An experimental NASA satellite is providing some exciting and useful data on Australian groundwater, but it has all happened by accident.

NASA’s Gravity Recovery and Climate Experiment (GRACE) satellites were launched in 2002 with a mission to measure, for the first time, gravitational waves emanating from the earth's surface.

But soon after the program started, experts started discovering month to month changes in mass that they could not explain.

The analysts eventually figured out that the weight of groundwater in particular was being sensed by the satellite.

The accidental advantage has provided detailed information on water levels across areas of Australia that were previously very difficult to ascertain.

The GRACE satellite’s data indicates that water levels in the Great Artesian Basin are declining, but showed a significant spike in the volume of Central Australia's Amadeus basin.

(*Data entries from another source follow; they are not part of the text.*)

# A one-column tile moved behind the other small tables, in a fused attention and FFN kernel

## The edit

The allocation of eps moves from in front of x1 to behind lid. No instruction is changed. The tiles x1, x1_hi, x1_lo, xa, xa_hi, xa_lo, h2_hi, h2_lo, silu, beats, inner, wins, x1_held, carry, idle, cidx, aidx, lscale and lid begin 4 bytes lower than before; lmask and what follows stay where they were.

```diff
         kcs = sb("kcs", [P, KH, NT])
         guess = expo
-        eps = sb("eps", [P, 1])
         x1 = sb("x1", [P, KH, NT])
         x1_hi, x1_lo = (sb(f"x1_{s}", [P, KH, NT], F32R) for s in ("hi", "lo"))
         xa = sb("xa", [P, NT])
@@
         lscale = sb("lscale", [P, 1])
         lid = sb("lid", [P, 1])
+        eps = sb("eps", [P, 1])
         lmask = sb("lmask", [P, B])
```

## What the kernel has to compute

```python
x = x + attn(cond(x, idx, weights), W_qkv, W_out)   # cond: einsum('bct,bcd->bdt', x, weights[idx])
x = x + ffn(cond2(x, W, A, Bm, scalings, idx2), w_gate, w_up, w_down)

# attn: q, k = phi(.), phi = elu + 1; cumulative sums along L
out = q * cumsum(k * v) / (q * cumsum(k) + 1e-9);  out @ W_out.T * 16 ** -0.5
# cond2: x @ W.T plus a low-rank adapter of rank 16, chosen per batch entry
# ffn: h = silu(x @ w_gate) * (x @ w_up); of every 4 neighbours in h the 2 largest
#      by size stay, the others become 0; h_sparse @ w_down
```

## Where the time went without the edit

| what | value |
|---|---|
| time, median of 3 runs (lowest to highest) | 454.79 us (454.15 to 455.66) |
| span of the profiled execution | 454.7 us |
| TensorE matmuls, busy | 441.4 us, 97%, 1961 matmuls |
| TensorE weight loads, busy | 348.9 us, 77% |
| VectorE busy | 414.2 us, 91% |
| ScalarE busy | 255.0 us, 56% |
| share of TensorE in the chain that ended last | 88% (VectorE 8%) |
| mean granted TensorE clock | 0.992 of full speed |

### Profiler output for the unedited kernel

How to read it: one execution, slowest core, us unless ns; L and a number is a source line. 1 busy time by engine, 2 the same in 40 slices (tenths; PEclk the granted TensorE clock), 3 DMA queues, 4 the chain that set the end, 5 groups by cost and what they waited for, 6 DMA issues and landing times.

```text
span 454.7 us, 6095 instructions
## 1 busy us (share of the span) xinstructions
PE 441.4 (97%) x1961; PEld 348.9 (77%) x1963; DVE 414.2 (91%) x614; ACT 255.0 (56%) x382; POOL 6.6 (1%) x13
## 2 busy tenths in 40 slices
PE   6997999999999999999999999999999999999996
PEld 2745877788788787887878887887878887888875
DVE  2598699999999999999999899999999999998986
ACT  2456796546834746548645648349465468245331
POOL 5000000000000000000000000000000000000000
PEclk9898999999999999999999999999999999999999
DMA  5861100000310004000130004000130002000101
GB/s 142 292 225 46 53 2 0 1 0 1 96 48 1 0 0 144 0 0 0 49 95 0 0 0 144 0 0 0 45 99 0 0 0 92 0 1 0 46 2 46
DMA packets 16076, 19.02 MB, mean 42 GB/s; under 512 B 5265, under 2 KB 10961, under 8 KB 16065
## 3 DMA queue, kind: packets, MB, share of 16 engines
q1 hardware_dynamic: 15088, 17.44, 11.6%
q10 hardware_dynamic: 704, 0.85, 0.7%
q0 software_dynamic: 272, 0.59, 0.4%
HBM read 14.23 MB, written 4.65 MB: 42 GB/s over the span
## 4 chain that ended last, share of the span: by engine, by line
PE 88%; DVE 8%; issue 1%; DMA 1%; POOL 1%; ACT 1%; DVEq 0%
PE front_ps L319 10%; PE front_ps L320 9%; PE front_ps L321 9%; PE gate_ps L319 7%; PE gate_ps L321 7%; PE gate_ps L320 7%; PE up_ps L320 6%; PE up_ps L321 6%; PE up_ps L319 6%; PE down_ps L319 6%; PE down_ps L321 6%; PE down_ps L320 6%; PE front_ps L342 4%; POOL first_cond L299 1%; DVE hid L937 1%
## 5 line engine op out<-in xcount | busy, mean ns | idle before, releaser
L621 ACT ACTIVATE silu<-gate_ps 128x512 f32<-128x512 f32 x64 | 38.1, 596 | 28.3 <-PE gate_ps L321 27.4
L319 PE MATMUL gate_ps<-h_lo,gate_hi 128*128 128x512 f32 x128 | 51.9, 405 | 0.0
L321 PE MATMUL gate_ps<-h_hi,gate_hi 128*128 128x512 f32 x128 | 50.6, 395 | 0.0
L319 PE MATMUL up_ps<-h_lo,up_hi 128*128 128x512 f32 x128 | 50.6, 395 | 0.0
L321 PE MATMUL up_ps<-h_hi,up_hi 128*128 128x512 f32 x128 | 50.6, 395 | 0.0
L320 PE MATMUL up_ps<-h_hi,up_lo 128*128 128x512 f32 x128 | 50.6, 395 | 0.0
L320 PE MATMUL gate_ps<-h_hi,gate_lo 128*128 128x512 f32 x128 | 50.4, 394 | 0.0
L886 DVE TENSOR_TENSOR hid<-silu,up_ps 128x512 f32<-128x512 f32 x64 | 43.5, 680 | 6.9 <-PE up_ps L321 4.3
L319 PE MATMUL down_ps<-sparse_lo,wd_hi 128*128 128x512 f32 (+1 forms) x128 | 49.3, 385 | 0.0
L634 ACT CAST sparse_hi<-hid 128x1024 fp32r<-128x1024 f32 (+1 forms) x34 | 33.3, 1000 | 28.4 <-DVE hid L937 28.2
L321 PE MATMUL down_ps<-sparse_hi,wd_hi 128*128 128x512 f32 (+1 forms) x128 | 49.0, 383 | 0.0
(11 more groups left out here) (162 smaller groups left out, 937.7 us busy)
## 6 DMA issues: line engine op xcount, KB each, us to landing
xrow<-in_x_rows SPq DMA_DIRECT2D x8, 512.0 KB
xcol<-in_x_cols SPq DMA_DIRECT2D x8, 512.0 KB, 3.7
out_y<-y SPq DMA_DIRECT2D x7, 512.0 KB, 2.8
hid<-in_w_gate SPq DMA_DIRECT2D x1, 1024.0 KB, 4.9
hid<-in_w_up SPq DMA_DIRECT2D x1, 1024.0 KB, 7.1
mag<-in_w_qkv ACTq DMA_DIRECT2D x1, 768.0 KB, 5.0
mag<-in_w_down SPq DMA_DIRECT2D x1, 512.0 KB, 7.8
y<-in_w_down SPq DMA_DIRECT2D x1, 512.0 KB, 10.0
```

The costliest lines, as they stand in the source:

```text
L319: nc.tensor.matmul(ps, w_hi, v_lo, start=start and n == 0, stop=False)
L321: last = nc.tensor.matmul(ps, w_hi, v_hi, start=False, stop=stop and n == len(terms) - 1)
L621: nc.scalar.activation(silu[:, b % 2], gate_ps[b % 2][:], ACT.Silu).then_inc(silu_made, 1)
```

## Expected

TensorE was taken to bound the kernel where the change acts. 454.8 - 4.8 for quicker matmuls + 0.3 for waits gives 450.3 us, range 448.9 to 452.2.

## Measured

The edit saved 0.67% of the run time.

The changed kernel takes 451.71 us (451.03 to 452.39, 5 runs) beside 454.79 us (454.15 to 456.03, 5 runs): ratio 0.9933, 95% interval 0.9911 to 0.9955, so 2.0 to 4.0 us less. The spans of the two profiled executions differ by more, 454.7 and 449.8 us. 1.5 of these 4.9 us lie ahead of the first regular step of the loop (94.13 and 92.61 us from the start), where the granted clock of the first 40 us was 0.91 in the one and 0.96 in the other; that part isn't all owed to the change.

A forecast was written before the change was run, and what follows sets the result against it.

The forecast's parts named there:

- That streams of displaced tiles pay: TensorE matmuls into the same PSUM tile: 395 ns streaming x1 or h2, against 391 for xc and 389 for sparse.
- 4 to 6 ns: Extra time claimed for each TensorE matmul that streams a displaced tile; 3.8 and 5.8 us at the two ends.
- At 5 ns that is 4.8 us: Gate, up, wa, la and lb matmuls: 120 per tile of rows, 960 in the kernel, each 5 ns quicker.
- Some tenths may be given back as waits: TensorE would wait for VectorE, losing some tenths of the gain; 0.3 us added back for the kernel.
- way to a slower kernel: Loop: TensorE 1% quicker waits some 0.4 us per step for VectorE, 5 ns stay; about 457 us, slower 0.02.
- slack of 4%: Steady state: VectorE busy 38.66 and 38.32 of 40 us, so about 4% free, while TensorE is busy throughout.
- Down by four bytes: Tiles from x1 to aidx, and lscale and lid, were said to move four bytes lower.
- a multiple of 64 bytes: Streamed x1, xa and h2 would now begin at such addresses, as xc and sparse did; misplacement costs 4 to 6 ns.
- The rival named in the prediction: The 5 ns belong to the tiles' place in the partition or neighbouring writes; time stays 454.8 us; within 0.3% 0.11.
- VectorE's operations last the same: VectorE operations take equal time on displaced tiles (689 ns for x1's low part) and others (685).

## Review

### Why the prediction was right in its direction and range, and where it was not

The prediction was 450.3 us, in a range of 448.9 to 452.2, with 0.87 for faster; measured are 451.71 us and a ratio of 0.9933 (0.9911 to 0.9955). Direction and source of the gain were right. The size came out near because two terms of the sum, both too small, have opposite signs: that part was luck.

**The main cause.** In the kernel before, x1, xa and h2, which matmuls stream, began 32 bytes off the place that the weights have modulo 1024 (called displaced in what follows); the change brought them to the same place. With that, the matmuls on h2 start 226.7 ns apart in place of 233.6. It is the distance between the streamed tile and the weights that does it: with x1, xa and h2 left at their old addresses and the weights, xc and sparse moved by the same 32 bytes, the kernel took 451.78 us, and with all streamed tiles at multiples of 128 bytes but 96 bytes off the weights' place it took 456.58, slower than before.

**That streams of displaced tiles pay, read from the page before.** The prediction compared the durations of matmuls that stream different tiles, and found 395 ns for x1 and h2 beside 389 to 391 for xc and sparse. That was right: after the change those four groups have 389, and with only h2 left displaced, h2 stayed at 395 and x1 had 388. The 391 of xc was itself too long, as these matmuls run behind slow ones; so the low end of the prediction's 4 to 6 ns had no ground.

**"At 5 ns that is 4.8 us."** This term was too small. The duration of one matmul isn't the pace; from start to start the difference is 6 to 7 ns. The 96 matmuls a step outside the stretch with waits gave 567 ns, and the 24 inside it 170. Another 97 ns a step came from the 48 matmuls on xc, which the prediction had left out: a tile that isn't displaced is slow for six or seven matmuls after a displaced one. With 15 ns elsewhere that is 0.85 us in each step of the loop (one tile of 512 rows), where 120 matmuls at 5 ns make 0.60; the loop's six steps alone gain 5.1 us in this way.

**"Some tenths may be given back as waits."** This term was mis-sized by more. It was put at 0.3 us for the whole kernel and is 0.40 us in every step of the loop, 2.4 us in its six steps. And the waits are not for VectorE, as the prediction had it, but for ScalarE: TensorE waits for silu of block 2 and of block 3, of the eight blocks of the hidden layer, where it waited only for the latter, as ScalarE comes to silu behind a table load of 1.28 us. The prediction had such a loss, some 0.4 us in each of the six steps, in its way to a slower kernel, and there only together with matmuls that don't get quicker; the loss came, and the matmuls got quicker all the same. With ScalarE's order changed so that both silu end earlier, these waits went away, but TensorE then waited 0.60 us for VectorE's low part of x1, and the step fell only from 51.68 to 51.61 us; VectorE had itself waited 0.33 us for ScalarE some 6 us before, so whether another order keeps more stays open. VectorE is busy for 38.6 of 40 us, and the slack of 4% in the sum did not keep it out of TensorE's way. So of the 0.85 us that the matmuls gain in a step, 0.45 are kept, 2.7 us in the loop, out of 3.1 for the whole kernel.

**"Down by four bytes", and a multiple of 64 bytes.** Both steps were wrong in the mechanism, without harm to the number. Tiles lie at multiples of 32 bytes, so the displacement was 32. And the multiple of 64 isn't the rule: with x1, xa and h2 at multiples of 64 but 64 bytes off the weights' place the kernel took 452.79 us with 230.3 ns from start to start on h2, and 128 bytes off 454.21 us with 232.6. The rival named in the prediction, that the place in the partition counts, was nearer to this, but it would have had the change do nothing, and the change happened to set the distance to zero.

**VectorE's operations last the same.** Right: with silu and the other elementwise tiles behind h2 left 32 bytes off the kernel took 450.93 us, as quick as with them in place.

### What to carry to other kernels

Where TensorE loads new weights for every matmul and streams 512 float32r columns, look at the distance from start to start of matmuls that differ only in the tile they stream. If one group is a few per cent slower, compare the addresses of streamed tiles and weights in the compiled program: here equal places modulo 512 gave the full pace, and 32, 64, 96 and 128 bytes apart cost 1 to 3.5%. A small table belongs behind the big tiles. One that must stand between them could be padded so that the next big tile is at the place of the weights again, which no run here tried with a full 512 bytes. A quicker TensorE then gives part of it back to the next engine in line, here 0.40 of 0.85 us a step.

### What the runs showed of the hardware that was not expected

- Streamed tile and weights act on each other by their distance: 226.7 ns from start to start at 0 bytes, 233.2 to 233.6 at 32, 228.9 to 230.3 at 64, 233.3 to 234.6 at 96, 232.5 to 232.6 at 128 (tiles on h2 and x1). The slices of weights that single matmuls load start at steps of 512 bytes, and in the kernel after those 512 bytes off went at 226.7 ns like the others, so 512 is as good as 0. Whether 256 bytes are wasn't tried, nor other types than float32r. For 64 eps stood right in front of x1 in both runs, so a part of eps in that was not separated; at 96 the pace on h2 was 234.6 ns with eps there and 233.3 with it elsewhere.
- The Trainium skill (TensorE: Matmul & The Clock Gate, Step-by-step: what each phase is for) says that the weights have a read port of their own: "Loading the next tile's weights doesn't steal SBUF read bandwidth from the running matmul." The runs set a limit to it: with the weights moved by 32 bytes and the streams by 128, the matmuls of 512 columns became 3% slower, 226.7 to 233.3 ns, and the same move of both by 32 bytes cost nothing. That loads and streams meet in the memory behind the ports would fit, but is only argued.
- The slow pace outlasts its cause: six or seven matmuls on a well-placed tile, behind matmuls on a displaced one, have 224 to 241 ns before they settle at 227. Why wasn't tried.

“From 2002 until 2008 there was a statistically significant decline in the [Amadeus basin] groundwater,” Professor Alfredo Huate from the University of Technology Sydney told reporters this week.

“But in 2009 and until the end of 2011 the total water has almost doubled from what it was before the satellite went up in 2002.

“It's a tremendous spike in total water now available.”

Mr Huate said water from Central Australia's recent big rain events is not used by plants or evaporates, and so is goes straight into the groundwater table.

“It's definitely a good idea to make use of the data sets for [exploratory and developmental purposes],” he said.

Mr Huate says NASA is about to launch new satellites that will be even more accurate, and specifically designed to measure groundwater.

“We can expect to get much finer measurements that would presumably allow us to see where there is wells and where there is pumping at differential rates compared to other areas,” he said.

“That would be very exciting to see.”